- **What you will do**:
Every line below should be copied out exactly.

- **Information given**:
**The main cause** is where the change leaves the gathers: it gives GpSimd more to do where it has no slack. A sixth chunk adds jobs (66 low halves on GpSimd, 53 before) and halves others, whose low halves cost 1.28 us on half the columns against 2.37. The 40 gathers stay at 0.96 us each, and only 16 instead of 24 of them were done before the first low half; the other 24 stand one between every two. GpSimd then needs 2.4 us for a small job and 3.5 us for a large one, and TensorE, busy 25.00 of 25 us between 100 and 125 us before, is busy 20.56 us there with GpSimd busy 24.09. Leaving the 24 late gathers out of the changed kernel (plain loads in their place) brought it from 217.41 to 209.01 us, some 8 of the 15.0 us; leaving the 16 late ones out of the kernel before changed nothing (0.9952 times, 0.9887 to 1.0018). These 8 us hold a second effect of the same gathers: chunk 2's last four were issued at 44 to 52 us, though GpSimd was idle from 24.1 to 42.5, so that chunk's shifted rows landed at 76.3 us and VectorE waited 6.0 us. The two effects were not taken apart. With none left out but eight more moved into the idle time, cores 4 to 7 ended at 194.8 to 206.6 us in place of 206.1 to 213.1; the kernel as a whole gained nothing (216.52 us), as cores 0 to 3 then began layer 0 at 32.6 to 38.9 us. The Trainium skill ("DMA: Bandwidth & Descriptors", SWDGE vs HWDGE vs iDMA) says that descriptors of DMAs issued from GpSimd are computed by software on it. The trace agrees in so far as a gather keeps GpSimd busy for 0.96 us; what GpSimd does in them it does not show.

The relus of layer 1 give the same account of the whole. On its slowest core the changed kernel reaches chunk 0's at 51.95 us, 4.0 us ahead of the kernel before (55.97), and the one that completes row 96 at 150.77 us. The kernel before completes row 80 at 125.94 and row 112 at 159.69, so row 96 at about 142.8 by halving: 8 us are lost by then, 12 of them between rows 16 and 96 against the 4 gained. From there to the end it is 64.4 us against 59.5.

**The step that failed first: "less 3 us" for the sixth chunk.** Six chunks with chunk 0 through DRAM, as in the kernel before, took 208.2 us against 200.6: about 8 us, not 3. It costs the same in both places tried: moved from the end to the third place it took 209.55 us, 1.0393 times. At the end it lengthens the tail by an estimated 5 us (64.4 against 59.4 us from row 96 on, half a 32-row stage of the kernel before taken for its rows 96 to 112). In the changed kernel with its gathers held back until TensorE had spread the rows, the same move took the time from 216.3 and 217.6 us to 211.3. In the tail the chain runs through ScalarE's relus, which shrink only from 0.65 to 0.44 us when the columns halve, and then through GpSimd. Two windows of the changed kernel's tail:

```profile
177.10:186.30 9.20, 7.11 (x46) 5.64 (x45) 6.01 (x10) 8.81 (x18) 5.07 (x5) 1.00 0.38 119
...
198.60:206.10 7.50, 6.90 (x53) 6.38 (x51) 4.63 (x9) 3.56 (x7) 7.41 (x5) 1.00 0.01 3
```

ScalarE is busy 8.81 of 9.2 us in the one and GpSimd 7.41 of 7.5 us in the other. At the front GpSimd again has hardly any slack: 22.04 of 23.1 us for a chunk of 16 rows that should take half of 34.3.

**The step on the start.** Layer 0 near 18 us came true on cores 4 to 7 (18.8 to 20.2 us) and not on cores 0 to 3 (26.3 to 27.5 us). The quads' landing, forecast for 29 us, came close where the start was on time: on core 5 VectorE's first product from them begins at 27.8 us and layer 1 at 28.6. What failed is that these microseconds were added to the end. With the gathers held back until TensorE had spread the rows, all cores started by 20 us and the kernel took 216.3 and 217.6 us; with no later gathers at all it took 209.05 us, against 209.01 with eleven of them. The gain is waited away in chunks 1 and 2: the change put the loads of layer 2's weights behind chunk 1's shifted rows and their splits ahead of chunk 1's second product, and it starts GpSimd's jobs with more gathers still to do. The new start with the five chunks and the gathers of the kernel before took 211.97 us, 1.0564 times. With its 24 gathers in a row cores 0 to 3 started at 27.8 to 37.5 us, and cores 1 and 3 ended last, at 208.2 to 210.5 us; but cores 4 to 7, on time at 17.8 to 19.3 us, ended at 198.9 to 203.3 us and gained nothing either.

- **Response area**:
**The main cause** is where the change leaves the gathers: it gives GpSimd more to do where it has no slack. A sixth chunk adds jobs (66 low halves on GpSimd, 53 before) and halves others, whose low halves cost 1.28 us on half the columns against 2.37. The 40 gathers stay at 0.96 us each, and only 16 instead of 24 of them were done before the first low half; the other 24 stand one between every two. GpSimd then needs 2.4 us for a small job and 3.5 us for a large one, and TensorE, busy 25.00 of 25 us between 100 and 125 us before, is busy 20.56 us there with GpSimd busy 24.09. Leaving the 24 late gathers out of the changed kernel (plain loads in their place) brought it from 217.41 to 209.01 us, some 8 of the 15.0 us; leaving the 16 late ones out of the kernel before changed nothing (0.9952 times, 0.9887 to 1.0018). These 8 us hold a second effect of the same gathers: chunk 2's last four were issued at 44 to 52 us, though GpSimd was idle from 24.1 to 42.5, so that chunk's shifted rows landed at 76.3 us and VectorE waited 6.0 us. The two effects were not taken apart. With none left out but eight more moved into the idle time, cores 4 to 7 ended at 194.8 to 206.6 us in place of 206.1 to 213.1; the kernel as a whole gained nothing (216.52 us), as cores 0 to 3 then began layer 0 at 32.6 to 38.9 us. The Trainium skill ("DMA: Bandwidth & Descriptors", SWDGE vs HWDGE vs iDMA) says that descriptors of DMAs issued from GpSimd are computed by software on it. The trace agrees in so far as a gather keeps GpSimd busy for 0.96 us; what GpSimd does in them it does not show.

The relus of layer 1 give the same account of the whole. On its slowest core the changed kernel reaches chunk 0's at 51.95 us, 4.0 us ahead of the kernel before (55.97), and the one that completes row 96 at 150.77 us. The kernel before completes row 80 at 125.94 and row 112 at 159.69, so row 96 at about 142.8 by halving: 8 us are lost by then, 12 of them between rows 16 and 96 against the 4 gained. From there to the end it is 64.4 us against 59.5.

**The step that failed first: "less 3 us" for the sixth chunk.** Six chunks with chunk 0 through DRAM, as in the kernel before, took 208.2 us against 200.6: about 8 us, not 3. It costs the same in both places tried: moved from the end to the third place it took 209.55 us, 1.0393 times. At the end it lengthens the tail by an estimated 5 us (64.4 against 59.4 us from row 96 on, half a 32-row stage of the kernel before taken for its rows 96 to 112). In the changed kernel with its gathers held back until TensorE had spread the rows, the same move took the time from 216.3 and 217.6 us to 211.3. In the tail the chain runs through ScalarE's relus, which shrink only from 0.65 to 0.44 us when the columns halve, and then through GpSimd. Two windows of the changed kernel's tail:

```profile
177.10:186.30 9.20, 7.11 (x46) 5.64 (x45) 6.01 (x10) 8.81 (x18) 5.07 (x5) 1.00 0.38 119
...
198.60:206.10 7.50, 6.90 (x53) 6.38 (x51) 4.63 (x9) 3.56 (x7) 7.41 (x5) 1.00 0.01 3
```

ScalarE is busy 8.81 of 9.2 us in the one and GpSimd 7.41 of 7.5 us in the other. At the front GpSimd again has hardly any slack: 22.04 of 23.1 us for a chunk of 16 rows that should take half of 34.3.

**The step on the start.** Layer 0 near 18 us came true on cores 4 to 7 (18.8 to 20.2 us) and not on cores 0 to 3 (26.3 to 27.5 us). The quads' landing, forecast for 29 us, came close where the start was on time: on core 5 VectorE's first product from them begins at 27.8 us and layer 1 at 28.6. What failed is that these microseconds were added to the end. With the gathers held back until TensorE had spread the rows, all cores started by 20 us and the kernel took 216.3 and 217.6 us; with no later gathers at all it took 209.05 us, against 209.01 with eleven of them. The gain is waited away in chunks 1 and 2: the change put the loads of layer 2's weights behind chunk 1's shifted rows and their splits ahead of chunk 1's second product, and it starts GpSimd's jobs with more gathers still to do. The new start with the five chunks and the gathers of the kernel before took 211.97 us, 1.0564 times. With its 24 gathers in a row cores 0 to 3 started at 27.8 to 37.5 us, and cores 1 and 3 ended last, at 208.2 to 210.5 us; but cores 4 to 7, on time at 17.8 to 19.3 us, ended at 198.9 to 203.3 us and gained nothing either.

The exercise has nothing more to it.